Task: Go line by line through the data and copy those with the word "first".

(Stored items)
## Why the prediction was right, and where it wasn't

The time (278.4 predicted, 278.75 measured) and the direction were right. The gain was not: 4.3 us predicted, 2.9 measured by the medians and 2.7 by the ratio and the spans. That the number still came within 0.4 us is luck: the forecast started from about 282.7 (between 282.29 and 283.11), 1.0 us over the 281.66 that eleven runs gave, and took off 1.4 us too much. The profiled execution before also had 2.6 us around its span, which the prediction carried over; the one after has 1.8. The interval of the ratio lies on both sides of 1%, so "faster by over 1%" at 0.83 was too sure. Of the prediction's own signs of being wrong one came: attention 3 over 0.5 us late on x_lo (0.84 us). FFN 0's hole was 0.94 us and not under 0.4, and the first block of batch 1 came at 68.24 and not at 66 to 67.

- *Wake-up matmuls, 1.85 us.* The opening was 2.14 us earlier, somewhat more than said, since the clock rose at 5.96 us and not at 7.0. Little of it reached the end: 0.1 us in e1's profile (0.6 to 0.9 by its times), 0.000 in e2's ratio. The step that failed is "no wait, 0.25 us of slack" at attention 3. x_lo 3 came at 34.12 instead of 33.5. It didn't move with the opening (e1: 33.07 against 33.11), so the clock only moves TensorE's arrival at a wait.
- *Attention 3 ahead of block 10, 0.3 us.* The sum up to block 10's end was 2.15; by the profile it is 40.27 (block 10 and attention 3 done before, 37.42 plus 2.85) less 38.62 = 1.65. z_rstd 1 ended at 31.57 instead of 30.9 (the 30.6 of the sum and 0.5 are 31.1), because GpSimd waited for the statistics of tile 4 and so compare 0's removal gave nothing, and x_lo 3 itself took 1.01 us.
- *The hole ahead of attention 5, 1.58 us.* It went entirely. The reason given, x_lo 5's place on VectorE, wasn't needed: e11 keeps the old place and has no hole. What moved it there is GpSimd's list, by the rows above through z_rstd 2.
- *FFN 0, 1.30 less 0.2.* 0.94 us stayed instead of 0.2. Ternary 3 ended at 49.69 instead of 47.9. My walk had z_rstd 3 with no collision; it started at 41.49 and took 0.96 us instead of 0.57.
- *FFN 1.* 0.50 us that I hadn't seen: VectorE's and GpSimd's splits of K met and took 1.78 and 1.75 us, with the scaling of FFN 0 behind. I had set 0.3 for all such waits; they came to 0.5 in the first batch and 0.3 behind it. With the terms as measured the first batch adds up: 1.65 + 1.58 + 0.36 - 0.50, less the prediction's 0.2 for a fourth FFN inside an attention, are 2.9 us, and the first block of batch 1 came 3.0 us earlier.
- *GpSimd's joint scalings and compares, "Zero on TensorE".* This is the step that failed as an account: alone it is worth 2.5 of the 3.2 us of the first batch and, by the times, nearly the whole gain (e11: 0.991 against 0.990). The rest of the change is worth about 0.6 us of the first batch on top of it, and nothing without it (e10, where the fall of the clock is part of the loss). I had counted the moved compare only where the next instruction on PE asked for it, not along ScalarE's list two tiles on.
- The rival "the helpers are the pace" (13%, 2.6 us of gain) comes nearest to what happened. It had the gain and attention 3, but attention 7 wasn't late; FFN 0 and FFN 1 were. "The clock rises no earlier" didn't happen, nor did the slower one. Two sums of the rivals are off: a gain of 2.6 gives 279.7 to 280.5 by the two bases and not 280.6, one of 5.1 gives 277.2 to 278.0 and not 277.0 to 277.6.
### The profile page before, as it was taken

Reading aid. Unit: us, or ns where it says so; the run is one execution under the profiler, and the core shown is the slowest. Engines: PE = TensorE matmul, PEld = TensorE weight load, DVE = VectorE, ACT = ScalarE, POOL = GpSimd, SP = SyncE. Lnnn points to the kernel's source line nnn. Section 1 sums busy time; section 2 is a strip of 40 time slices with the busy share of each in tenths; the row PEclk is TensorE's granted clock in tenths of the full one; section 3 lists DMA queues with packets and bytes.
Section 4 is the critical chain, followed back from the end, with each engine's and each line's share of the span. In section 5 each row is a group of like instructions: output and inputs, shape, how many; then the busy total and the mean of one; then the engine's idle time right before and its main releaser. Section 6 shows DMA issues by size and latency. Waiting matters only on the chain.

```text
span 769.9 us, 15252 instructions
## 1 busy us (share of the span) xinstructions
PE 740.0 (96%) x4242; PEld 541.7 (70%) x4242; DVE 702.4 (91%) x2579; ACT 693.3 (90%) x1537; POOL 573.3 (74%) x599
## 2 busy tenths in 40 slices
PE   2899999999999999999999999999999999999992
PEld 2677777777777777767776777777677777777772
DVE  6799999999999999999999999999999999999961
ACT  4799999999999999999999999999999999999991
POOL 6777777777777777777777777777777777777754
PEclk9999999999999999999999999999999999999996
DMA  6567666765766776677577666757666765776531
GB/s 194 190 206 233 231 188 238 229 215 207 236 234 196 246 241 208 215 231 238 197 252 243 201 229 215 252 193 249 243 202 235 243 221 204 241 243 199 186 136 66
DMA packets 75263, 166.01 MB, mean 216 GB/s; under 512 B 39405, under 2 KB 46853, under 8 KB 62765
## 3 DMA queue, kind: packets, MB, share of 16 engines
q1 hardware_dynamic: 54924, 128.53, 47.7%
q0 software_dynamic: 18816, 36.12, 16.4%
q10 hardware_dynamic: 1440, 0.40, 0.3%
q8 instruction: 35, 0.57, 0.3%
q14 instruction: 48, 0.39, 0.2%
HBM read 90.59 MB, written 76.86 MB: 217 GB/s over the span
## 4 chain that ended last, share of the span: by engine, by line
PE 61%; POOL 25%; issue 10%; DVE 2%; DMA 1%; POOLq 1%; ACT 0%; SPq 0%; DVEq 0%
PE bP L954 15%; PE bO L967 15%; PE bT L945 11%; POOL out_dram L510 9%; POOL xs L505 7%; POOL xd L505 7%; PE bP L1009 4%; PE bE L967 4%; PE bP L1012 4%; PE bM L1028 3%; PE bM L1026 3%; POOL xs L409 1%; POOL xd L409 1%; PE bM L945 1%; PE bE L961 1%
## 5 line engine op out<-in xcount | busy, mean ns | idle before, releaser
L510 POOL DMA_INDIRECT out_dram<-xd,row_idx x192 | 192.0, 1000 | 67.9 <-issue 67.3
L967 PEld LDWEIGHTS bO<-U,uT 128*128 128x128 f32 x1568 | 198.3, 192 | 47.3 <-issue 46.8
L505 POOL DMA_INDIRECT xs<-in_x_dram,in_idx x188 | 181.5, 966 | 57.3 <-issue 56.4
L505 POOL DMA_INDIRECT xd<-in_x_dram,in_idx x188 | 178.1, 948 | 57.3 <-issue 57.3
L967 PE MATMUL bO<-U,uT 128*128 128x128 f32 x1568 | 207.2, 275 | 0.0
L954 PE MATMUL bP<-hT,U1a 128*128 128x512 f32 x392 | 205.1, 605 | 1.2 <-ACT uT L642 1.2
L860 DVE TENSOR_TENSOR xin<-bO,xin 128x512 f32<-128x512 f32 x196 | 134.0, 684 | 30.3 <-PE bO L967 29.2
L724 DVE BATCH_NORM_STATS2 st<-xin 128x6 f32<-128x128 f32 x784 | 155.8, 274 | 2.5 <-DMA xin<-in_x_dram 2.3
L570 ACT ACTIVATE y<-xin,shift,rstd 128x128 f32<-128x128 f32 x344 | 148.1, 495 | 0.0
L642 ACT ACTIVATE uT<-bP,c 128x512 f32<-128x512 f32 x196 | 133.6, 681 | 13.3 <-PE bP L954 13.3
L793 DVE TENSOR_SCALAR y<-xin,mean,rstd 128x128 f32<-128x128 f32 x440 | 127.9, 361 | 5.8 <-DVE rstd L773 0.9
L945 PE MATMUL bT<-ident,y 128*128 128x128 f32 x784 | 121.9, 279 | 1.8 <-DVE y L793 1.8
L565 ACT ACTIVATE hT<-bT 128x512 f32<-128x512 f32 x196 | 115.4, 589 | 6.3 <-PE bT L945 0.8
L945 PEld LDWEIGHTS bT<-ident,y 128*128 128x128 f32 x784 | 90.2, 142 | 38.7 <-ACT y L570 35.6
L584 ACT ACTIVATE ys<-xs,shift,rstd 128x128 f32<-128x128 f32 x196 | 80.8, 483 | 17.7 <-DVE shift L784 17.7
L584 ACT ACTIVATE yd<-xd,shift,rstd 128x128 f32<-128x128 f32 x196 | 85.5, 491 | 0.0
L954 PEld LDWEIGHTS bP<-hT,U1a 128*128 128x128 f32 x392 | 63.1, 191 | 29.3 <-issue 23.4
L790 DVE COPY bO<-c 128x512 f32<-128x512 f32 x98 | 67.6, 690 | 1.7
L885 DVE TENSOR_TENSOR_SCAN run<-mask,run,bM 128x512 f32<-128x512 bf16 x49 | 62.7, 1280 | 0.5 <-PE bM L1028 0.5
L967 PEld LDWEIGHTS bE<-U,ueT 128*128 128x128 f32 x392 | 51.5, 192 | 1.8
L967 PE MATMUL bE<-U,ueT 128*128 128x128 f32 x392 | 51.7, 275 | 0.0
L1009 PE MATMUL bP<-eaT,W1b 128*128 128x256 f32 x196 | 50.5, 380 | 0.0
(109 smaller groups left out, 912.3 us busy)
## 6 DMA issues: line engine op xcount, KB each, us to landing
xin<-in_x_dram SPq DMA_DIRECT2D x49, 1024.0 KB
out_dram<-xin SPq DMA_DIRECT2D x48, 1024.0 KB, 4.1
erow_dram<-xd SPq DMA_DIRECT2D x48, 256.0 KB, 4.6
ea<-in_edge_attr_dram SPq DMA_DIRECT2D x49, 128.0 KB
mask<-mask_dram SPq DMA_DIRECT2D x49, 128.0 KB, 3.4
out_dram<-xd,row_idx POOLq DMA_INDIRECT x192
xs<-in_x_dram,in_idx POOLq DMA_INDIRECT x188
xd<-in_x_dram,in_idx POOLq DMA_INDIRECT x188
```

Exercise result:
The time (278.4 predicted, 278.75 measured) and the direction were right. The gain was not: 4.3 us predicted, 2.9 measured by the medians and 2.7 by the ratio and the spans. That the number still came within 0.4 us is luck: the forecast started from about 282.7 (between 282.29 and 283.11), 1.0 us over the 281.66 that eleven runs gave, and took off 1.4 us too much. The profiled execution before also had 2.6 us around its span, which the prediction carried over; the one after has 1.8. The interval of the ratio lies on both sides of 1%, so "faster by over 1%" at 0.83 was too sure. Of the prediction's own signs of being wrong one came: attention 3 over 0.5 us late on x_lo (0.84 us). FFN 0's hole was 0.94 us and not under 0.4, and the first block of batch 1 came at 68.24 and not at 66 to 67.
- *FFN 1.* 0.50 us that I hadn't seen: VectorE's and GpSimd's splits of K met and took 1.78 and 1.75 us, with the scaling of FFN 0 behind. I had set 0.3 for all such waits; they came to 0.5 in the first batch and 0.3 behind it. With the terms as measured the first batch adds up: 1.65 + 1.58 + 0.36 - 0.50, less the prediction's 0.2 for a fourth FFN inside an attention, are 2.9 us, and the first block of batch 1 came 3.0 us earlier.
- *GpSimd's joint scalings and compares, "Zero on TensorE".* This is the step that failed as an account: alone it is worth 2.5 of the 3.2 us of the first batch and, by the times, nearly the whole gain (e11: 0.991 against 0.990). The rest of the change is worth about 0.6 us of the first batch on top of it, and nothing without it (e10, where the fall of the clock is part of the loss). I had counted the moved compare only where the next instruction on PE asked for it, not along ScalarE's list two tiles on.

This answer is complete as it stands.